Many thanks for the support so far!
Hi @townendk
Thank you for giving feedback.
Can you please close this issue.
Thanks
Hi,
I was experiencing the same issue. Apparently the Hosts Status when they are deallocated has changed from NoHeartBeat to unavailable. I changed to the new script suggested https://github.com/Azure/RDS-Templates/blob/ptg-wvdautoscaling-automation/wvd-templates/wvd-scaling-script/basicScale.ps1. Now some of the hosts were shutdown but not all that should have. For the hosts that were left online the script identified that it was off peak hours and started the "scale down" process but it kept trying to shut down the wrong host. Also, apparently the hosts that were on during Off peak hours and that were supposed to be down were left with the "No Allow New Connections" setting off so no users were able to connect in the morning.
See sample output below.
It is Off-peak hours
Starting to scale down WVD session hosts ...

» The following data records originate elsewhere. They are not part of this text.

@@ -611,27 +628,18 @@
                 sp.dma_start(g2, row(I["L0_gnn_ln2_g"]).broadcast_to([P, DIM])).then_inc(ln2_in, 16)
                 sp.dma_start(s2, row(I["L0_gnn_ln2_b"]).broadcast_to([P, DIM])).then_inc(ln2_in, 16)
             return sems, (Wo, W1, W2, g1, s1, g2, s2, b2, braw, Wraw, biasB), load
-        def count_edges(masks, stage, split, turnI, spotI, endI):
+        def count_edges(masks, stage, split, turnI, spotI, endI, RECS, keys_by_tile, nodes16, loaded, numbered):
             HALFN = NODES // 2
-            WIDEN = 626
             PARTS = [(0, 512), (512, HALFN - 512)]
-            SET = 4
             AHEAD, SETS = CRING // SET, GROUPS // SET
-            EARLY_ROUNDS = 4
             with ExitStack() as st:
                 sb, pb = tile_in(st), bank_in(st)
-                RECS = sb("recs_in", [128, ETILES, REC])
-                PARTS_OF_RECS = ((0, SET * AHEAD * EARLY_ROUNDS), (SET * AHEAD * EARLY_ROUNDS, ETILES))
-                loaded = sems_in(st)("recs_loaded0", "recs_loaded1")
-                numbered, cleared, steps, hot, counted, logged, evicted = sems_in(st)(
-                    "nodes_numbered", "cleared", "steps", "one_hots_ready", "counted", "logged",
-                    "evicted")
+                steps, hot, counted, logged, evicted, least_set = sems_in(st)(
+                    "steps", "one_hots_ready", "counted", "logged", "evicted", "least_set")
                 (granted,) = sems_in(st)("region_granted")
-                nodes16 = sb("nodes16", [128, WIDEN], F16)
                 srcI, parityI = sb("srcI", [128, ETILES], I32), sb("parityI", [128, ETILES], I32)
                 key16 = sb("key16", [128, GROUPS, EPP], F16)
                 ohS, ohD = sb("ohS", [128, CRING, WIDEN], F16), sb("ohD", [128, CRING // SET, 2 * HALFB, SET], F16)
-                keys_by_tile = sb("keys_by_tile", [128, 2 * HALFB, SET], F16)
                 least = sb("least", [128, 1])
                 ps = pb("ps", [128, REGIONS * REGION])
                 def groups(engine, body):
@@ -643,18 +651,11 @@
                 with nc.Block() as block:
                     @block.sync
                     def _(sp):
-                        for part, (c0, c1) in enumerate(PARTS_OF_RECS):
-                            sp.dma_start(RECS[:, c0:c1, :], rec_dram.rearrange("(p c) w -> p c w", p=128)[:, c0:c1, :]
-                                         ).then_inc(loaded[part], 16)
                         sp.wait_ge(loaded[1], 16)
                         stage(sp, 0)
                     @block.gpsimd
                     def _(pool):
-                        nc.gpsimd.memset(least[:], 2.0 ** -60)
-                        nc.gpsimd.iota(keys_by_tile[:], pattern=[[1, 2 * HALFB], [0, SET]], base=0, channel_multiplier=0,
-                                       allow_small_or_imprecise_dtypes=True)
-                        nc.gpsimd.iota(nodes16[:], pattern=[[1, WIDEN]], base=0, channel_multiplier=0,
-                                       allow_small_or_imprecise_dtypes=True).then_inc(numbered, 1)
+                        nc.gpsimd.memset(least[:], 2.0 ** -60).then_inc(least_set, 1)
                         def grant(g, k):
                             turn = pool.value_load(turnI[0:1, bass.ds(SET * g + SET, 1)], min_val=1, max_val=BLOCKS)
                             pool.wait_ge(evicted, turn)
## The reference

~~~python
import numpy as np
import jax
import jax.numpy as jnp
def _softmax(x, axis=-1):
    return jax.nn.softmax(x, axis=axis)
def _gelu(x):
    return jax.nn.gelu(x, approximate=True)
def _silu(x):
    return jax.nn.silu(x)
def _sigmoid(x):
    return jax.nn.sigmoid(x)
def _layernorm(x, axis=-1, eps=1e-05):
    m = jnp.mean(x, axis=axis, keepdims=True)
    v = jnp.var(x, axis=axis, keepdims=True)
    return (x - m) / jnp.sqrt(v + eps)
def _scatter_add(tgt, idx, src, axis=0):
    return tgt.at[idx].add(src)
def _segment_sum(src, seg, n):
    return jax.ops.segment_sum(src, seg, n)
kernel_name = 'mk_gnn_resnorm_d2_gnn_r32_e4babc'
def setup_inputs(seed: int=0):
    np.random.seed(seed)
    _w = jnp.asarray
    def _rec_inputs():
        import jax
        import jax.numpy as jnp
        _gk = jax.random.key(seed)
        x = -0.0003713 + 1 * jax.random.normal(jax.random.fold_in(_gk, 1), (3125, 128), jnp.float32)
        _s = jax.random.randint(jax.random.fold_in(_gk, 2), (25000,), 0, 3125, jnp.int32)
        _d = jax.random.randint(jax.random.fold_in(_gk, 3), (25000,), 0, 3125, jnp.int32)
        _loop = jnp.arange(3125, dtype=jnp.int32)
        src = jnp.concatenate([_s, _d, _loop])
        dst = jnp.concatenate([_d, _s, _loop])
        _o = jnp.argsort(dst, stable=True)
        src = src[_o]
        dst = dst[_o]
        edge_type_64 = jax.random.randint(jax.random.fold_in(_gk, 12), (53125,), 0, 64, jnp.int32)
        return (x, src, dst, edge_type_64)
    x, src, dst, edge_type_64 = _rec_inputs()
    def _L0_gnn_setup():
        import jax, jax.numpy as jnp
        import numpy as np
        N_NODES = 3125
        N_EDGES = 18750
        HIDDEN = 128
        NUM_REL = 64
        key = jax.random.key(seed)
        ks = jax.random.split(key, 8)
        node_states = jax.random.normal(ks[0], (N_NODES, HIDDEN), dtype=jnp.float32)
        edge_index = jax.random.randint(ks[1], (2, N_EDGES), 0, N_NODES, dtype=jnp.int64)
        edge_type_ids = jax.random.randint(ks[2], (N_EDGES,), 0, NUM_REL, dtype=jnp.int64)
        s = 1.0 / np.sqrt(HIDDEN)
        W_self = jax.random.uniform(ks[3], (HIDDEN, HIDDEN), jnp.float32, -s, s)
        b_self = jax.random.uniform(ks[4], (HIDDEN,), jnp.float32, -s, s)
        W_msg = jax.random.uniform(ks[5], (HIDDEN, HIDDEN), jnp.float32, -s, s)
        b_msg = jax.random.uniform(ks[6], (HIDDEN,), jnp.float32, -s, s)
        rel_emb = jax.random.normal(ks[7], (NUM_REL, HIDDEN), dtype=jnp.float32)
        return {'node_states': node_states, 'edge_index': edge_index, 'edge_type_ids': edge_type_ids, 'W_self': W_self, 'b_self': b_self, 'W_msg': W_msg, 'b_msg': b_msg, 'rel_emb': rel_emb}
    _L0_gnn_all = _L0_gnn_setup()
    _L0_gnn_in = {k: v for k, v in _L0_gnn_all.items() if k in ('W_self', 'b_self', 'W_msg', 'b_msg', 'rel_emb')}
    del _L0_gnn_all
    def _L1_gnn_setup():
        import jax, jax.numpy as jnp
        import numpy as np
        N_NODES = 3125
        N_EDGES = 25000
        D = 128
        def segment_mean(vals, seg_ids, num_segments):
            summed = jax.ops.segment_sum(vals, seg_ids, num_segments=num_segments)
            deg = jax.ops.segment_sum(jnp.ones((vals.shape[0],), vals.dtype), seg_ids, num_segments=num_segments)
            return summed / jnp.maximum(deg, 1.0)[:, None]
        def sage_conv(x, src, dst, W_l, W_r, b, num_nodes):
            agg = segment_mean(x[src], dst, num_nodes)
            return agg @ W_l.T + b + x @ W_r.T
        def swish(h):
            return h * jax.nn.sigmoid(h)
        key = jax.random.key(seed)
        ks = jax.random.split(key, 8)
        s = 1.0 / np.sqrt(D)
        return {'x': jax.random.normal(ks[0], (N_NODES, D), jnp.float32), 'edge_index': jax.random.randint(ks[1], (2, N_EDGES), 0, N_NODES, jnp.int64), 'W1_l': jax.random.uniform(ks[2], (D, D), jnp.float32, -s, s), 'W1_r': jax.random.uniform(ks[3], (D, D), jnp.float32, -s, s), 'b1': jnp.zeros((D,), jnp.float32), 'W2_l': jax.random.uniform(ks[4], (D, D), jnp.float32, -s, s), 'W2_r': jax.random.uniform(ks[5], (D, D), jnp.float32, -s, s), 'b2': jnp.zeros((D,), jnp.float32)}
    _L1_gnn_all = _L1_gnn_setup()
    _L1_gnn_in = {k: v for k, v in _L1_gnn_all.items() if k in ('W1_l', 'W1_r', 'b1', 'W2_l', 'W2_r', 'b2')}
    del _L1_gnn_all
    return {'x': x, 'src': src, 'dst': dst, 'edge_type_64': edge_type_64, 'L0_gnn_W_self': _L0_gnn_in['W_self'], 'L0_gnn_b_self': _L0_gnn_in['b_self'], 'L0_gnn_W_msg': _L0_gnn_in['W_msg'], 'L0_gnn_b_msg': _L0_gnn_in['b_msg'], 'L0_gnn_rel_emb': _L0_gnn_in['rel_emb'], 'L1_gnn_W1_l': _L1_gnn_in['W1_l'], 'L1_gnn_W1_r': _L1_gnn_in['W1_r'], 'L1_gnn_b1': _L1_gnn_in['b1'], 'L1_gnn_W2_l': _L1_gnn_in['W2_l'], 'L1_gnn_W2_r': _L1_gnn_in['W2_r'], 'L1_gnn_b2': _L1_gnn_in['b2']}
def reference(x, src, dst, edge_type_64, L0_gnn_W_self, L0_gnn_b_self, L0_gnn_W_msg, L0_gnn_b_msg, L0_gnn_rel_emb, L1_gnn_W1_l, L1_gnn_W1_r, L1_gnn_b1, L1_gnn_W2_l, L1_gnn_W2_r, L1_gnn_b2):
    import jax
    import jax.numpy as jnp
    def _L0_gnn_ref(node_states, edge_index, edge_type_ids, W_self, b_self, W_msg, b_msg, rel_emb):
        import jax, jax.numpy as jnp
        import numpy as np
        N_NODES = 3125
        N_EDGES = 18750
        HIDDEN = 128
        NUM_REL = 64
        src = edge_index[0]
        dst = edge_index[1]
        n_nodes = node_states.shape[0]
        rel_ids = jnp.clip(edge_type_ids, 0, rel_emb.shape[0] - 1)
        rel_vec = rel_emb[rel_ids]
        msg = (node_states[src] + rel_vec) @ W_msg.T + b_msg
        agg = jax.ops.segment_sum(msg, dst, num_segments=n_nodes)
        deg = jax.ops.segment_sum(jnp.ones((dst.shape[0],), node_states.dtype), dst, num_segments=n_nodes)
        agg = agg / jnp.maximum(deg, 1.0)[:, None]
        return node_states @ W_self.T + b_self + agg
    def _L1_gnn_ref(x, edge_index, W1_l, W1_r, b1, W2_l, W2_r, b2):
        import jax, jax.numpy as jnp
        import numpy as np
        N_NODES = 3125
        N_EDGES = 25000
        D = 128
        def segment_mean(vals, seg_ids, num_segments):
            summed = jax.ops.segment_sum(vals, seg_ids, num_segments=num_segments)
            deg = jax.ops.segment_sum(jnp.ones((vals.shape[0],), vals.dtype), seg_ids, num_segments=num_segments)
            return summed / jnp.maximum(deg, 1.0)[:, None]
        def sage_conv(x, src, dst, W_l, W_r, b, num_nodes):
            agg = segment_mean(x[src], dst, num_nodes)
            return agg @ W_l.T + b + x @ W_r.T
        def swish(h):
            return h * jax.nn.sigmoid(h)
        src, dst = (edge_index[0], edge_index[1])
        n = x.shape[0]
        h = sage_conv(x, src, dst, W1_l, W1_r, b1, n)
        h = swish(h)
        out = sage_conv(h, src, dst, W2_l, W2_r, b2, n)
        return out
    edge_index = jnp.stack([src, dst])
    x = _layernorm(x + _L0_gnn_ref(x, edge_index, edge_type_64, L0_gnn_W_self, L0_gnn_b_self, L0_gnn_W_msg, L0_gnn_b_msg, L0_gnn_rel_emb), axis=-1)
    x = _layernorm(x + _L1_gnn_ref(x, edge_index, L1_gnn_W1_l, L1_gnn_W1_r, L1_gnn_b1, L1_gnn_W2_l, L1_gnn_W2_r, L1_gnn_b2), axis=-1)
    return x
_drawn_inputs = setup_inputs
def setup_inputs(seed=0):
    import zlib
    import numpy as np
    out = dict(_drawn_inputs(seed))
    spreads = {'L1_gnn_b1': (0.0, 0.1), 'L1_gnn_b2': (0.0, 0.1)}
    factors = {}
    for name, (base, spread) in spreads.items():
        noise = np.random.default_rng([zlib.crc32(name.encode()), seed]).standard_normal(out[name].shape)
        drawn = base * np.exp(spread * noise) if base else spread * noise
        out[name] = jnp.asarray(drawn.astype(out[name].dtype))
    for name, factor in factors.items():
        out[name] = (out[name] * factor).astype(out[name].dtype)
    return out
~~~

Processing hostpool AZC-WVD-Prod
Checking session host: AZCWVD-9.hl.local
of sessions: 0 and status: Available
Checking session host: AZCWVD-2.hl.local
of sessions: 1 and status: Available
Checking session host: AZCWVD-7.hl.local
of sessions: 1 and status: Available
Stopping Azure VM: AZCWVD-0 and waiting for it to complete ...
Azure VM has been stopped: AZCWVD-0 ...
HostpoolName: AZC-WVD-Prod, TotalRunningCores: 8 NumberOfRunningHosts: 2
Most helpful comment
Adding @RoopChevuri as well for comment.